LLM steps send a prompt to a language model and return the response. Use them for:
- Summarising content
- Drafting emails or messages
- Analysing sentiment
- Extracting structured data from text
- Making decisions based on context
Configuration¶
- Prompt — The instruction for the AI model
- Model — Optionally override the model used for this step (defaults to your preset's writer model)
- Parameters — Temperature, max tokens, and other model settings
Code¶
Run custom Python in a secure sandbox.
Code steps execute Python code in an isolated E2B sandbox environment. Use them for data transformation, calculations, or any logic that's easier to express as code.
Key Details¶
- Code runs in an isolated environment — it cannot access your local machine
- For single-input steps, access previous step data via the
input_datavariable - For multi-input steps, use
input_1,input_2, etc. - The step output is the return value of the code (or the last expression)

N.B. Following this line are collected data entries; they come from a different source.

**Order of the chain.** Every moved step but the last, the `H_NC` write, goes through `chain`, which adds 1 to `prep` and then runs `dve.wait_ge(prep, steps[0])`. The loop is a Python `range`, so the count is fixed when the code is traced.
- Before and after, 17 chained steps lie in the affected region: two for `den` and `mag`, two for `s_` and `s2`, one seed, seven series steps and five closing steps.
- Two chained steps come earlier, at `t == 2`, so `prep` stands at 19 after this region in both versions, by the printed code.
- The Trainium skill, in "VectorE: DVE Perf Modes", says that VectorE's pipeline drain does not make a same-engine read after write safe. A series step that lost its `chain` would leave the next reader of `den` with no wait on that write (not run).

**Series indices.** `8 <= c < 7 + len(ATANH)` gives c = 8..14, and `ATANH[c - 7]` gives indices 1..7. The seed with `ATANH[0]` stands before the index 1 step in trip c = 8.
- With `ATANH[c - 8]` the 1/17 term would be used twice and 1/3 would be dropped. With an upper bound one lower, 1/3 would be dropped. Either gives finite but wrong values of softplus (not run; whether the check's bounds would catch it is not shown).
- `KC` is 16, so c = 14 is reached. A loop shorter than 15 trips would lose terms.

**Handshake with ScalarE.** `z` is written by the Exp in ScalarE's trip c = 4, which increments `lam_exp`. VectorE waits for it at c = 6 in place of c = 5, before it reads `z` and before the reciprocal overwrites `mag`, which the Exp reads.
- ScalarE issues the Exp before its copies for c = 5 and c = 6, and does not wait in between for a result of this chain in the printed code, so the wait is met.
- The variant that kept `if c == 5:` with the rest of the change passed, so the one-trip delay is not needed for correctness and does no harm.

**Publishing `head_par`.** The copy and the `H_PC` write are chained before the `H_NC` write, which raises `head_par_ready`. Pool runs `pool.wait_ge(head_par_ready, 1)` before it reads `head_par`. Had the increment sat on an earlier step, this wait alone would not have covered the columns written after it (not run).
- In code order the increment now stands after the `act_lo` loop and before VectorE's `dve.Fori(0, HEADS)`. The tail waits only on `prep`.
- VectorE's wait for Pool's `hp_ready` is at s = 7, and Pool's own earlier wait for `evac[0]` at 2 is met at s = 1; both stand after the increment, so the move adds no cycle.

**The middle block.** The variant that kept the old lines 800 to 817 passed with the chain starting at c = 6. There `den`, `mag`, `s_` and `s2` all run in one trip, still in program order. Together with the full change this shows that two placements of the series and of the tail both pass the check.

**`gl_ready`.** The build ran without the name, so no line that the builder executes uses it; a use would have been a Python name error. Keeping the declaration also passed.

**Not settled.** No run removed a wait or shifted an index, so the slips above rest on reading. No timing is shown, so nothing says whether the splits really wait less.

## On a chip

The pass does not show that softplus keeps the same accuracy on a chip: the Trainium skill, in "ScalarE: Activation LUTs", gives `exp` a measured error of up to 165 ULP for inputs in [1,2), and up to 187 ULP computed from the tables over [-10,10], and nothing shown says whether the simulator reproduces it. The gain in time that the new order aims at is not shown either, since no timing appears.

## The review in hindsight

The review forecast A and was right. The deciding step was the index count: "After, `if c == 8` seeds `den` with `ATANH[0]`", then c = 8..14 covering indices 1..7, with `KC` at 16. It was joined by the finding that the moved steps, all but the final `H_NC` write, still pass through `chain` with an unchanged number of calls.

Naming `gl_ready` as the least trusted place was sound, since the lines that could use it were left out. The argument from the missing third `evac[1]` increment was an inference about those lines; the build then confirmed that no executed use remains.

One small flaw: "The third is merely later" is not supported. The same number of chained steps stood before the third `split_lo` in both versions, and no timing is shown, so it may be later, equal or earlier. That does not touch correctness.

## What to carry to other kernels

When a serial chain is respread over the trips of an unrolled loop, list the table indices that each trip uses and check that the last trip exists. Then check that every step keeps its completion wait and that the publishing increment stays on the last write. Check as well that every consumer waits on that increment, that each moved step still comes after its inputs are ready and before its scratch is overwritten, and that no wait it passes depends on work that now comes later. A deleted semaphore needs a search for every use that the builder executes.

- Test your code directly in the editor with mock values using the Test button
Example¶
# Filter emails from the last 24 hours
from datetime import datetime, timedelta
cutoff = datetime.now() - timedelta(hours=24)
recent = [e for e in input_data if e['date'] > cutoff.isoformat()]
{"count": len(recent), "emails": recent}
Conditional¶
Branch your workflow based on conditions.
Conditional steps evaluate a condition and route execution accordingly. Use them for:
- Filtering data (only proceed if certain criteria are met)
- Branching logic (do X if true, Y if false)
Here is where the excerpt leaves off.